**Action item:** Collect all lines from the records below that include the word "ACTIVATE".

**Provided records:**
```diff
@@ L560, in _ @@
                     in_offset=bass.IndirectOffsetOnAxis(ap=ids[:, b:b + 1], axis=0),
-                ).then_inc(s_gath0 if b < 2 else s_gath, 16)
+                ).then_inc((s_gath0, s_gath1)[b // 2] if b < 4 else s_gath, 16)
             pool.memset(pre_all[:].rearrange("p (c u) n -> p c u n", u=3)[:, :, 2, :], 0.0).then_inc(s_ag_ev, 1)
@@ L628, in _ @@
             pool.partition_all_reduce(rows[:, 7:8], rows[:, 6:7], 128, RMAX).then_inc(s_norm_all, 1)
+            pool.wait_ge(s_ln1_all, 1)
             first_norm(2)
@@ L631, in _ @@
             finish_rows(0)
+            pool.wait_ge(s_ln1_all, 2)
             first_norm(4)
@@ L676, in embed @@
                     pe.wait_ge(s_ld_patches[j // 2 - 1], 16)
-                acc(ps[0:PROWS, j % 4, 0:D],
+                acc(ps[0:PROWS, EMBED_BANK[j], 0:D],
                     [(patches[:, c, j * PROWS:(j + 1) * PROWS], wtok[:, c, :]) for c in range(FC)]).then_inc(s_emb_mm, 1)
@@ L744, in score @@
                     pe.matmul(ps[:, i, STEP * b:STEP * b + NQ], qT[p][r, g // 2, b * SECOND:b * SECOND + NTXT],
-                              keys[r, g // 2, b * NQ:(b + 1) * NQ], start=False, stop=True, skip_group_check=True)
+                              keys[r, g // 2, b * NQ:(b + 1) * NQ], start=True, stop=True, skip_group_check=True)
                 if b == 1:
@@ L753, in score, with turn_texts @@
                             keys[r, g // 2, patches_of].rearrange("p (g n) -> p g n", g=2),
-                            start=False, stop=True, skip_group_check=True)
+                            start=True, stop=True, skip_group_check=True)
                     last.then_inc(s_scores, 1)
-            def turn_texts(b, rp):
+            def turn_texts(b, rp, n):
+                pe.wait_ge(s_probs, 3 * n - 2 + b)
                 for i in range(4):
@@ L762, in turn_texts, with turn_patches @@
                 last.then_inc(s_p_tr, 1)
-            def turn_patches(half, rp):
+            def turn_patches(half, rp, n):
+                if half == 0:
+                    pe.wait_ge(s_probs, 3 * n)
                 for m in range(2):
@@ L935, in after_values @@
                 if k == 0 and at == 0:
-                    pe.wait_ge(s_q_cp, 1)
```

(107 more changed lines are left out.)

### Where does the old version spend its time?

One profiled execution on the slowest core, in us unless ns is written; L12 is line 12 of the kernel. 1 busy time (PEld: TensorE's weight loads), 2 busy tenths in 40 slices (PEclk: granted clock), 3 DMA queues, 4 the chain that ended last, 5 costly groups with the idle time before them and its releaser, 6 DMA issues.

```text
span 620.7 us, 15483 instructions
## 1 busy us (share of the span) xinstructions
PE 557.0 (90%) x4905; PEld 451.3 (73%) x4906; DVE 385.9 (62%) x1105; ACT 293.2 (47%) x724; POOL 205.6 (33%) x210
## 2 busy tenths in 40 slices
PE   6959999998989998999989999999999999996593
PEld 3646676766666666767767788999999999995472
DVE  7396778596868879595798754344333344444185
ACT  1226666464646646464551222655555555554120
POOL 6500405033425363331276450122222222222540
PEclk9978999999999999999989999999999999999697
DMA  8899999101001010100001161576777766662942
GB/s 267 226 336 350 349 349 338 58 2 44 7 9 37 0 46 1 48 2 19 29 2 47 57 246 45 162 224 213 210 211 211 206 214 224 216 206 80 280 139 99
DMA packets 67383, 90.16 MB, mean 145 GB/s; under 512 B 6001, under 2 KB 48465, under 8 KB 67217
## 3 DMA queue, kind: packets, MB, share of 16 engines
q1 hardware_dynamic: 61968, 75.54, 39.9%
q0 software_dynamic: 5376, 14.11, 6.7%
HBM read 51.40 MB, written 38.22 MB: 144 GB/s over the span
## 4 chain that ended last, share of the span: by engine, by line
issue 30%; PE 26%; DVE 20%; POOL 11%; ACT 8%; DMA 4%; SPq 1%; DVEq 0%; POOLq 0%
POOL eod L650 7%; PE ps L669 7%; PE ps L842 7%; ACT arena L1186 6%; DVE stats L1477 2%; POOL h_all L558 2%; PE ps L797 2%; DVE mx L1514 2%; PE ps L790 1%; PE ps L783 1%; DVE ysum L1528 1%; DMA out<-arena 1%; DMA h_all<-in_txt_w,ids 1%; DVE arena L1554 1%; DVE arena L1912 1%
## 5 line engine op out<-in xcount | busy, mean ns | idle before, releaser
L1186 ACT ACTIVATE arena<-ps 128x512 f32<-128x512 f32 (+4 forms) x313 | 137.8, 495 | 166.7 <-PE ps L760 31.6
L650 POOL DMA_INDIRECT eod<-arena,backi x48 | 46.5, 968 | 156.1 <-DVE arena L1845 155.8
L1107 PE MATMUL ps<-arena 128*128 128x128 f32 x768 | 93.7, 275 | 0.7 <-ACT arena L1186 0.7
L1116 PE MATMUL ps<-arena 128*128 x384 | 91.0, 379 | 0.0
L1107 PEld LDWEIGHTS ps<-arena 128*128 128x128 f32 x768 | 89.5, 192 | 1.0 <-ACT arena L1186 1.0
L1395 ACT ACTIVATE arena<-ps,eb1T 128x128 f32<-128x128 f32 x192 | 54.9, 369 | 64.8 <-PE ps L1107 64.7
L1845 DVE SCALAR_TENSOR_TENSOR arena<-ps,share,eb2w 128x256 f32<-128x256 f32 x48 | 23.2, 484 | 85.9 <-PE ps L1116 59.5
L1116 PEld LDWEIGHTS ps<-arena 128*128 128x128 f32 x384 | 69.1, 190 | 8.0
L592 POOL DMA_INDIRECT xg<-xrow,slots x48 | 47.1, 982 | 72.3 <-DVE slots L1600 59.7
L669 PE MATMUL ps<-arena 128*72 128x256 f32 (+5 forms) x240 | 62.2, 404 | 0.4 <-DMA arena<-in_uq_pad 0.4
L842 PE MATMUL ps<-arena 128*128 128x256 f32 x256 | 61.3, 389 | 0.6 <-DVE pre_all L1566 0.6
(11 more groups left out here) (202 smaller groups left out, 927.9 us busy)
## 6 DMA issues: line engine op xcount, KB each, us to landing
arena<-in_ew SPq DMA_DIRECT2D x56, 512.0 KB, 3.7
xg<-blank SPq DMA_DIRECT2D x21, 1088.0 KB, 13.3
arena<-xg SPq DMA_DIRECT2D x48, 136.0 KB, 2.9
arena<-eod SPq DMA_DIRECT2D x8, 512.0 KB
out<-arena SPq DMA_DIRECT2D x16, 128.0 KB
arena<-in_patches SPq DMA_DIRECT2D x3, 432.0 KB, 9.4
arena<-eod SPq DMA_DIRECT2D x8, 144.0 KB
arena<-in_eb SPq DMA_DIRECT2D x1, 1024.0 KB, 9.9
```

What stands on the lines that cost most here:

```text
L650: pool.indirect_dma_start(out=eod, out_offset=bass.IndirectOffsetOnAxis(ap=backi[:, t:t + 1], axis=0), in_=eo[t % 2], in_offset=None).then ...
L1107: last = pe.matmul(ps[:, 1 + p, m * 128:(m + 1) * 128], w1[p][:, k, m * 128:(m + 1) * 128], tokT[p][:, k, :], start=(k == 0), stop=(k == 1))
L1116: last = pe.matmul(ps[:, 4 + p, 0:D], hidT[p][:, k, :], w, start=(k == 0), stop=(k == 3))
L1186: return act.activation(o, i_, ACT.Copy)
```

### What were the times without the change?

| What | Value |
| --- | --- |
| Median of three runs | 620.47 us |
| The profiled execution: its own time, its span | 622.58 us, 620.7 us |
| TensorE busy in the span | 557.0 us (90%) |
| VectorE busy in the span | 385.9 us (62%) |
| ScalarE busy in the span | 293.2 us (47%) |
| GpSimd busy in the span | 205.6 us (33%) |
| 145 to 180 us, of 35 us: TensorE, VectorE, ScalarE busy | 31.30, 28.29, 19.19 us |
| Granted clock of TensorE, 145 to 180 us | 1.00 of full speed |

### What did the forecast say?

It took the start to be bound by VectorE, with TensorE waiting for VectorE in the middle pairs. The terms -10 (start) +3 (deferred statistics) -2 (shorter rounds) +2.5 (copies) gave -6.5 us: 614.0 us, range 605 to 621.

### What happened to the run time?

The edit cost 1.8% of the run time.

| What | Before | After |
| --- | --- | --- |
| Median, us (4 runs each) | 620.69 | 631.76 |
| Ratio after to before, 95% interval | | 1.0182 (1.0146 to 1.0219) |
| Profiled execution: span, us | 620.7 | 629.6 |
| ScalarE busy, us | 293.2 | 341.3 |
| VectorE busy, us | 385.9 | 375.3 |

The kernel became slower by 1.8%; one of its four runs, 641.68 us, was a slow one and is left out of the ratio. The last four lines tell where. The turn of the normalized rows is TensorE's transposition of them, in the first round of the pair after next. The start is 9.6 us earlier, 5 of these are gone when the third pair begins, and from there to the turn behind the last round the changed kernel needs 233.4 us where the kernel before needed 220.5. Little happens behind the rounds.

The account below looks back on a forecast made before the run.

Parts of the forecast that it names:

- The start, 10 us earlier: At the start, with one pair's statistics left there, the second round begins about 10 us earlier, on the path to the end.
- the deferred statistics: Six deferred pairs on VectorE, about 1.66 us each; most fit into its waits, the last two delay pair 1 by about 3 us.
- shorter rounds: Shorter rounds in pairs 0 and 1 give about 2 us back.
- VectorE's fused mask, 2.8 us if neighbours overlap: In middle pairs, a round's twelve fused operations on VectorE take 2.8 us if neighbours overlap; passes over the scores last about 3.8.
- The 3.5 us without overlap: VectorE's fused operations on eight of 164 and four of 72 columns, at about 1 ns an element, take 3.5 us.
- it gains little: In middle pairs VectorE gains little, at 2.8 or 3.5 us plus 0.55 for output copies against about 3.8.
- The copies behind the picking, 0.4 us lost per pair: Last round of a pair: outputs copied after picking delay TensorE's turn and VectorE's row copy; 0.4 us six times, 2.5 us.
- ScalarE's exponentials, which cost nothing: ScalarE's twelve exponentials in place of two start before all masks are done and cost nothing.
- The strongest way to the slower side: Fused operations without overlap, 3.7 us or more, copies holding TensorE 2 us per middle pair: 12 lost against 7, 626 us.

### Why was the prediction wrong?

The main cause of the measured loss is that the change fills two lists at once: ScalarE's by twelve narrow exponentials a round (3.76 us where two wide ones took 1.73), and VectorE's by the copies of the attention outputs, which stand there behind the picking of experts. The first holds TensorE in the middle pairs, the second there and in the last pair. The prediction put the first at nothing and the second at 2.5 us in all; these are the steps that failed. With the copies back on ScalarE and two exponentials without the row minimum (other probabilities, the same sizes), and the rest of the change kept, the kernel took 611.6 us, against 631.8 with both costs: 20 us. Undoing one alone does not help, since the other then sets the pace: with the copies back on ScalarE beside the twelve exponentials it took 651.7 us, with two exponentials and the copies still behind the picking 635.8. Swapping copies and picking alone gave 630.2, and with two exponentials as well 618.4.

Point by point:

* * *

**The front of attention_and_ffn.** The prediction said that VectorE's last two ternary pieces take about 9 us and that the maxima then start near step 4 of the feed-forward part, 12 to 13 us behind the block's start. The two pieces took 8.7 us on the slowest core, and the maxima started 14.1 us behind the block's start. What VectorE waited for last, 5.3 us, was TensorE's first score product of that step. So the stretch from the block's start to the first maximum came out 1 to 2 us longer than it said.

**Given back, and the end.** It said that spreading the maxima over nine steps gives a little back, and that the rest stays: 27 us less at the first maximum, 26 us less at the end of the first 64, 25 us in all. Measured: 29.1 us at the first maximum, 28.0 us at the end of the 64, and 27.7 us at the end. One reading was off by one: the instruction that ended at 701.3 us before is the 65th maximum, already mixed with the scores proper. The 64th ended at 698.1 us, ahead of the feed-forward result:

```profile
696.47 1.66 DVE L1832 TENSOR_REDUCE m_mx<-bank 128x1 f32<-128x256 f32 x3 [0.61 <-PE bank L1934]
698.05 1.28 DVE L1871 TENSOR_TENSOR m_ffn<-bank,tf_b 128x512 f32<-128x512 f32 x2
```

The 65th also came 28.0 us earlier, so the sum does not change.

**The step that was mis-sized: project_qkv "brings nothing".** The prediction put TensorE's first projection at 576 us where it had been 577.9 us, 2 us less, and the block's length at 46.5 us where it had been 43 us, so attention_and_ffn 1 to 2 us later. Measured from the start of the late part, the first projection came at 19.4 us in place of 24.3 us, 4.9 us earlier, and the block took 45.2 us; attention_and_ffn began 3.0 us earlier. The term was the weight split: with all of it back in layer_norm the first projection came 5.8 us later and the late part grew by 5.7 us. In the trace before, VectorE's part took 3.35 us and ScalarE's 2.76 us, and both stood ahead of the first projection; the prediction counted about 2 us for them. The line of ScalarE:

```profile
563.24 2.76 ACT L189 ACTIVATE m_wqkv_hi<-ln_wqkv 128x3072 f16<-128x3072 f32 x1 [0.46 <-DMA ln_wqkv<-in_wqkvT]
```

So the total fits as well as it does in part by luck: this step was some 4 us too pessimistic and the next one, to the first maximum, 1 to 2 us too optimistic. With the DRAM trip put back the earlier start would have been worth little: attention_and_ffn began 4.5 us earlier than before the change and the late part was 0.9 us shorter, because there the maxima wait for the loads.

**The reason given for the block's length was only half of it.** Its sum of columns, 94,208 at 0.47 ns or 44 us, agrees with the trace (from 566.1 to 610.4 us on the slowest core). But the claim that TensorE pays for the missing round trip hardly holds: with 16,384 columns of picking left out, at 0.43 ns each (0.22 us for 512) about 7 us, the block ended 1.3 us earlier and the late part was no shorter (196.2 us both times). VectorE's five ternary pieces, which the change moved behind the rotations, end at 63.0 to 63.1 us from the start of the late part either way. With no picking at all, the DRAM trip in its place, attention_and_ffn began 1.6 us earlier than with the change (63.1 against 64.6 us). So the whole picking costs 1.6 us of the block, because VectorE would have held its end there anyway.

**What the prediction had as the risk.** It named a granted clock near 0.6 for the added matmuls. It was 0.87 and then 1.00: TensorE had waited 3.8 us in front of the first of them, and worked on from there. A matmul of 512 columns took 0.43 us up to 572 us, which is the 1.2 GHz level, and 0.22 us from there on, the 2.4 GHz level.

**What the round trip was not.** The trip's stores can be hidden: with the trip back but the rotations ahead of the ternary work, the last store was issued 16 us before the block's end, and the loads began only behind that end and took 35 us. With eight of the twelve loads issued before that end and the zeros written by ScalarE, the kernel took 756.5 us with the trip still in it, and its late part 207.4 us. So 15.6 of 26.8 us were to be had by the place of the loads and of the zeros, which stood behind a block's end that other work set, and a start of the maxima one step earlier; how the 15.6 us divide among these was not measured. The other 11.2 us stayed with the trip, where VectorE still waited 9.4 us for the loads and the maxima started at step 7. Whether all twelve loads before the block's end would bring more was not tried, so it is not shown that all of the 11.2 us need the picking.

* * *

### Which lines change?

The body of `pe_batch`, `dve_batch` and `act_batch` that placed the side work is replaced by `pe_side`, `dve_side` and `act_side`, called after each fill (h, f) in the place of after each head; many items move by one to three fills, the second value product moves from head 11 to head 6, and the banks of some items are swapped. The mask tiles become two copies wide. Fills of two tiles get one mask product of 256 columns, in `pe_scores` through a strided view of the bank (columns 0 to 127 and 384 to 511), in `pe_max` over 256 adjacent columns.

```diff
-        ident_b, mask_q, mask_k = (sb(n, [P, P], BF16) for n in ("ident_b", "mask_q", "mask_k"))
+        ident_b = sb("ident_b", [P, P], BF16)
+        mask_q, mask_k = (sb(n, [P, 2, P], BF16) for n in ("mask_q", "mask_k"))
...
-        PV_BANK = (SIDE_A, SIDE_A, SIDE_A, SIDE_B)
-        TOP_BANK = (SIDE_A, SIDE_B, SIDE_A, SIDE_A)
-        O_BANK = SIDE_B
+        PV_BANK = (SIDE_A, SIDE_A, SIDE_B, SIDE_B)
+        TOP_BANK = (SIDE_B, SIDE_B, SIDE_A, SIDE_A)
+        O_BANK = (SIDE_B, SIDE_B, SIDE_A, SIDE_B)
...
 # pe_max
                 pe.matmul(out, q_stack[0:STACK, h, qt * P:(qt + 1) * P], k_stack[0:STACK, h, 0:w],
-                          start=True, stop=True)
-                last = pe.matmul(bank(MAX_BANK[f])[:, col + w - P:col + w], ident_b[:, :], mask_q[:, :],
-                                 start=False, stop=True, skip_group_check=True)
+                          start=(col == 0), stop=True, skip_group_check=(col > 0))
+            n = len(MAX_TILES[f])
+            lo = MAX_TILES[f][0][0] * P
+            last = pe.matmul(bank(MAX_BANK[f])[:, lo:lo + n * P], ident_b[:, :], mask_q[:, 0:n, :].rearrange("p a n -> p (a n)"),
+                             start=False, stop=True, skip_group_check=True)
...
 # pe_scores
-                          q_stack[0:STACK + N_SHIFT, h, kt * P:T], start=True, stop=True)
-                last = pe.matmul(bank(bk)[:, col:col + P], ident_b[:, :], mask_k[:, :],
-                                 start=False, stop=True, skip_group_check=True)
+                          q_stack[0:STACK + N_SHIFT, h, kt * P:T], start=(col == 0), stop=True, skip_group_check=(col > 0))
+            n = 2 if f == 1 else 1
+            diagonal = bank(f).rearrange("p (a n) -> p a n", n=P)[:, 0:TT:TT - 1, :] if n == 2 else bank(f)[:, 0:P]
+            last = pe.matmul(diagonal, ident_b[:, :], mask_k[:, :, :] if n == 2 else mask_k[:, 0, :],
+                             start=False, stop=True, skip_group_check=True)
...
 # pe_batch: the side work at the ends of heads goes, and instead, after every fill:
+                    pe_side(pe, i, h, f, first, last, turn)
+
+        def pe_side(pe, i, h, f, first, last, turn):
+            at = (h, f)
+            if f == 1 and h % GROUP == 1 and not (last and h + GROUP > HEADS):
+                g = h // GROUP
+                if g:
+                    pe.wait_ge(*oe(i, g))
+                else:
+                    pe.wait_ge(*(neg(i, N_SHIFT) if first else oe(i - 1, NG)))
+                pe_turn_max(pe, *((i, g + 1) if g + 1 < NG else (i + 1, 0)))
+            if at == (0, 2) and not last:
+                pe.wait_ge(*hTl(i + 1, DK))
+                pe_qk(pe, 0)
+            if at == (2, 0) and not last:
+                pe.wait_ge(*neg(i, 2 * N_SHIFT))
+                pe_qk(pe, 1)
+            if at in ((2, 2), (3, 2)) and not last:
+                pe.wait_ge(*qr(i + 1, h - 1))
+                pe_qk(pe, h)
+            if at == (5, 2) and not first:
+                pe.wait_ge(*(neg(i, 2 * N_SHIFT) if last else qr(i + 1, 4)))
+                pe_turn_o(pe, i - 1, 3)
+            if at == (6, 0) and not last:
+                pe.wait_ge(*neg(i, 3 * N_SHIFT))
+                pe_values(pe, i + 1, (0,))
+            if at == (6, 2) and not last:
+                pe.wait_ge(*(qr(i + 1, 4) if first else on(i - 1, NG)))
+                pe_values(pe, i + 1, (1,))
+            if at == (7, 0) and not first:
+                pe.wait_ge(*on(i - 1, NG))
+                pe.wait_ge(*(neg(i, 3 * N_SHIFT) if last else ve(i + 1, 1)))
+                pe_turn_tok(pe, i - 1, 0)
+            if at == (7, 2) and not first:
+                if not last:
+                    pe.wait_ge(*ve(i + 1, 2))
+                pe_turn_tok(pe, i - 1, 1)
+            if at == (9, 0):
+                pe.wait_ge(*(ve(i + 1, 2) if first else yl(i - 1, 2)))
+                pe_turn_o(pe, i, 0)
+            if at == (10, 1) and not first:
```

**Output for this task:**
L1186 ACT ACTIVATE arena<-ps 128x512 f32<-128x512 f32 (+4 forms) x313 | 137.8, 495 | 166.7 <-PE ps L760 31.6
L1395 ACT ACTIVATE arena<-ps,eb1T 128x128 f32<-128x128 f32 x192 | 54.9, 369 | 64.8 <-PE ps L1107 64.7
563.24 2.76 ACT L189 ACTIVATE m_wqkv_hi<-ln_wqkv 128x3072 f16<-128x3072 f32 x1 [0.46 <-DMA ln_wqkv<-in_wqkvT]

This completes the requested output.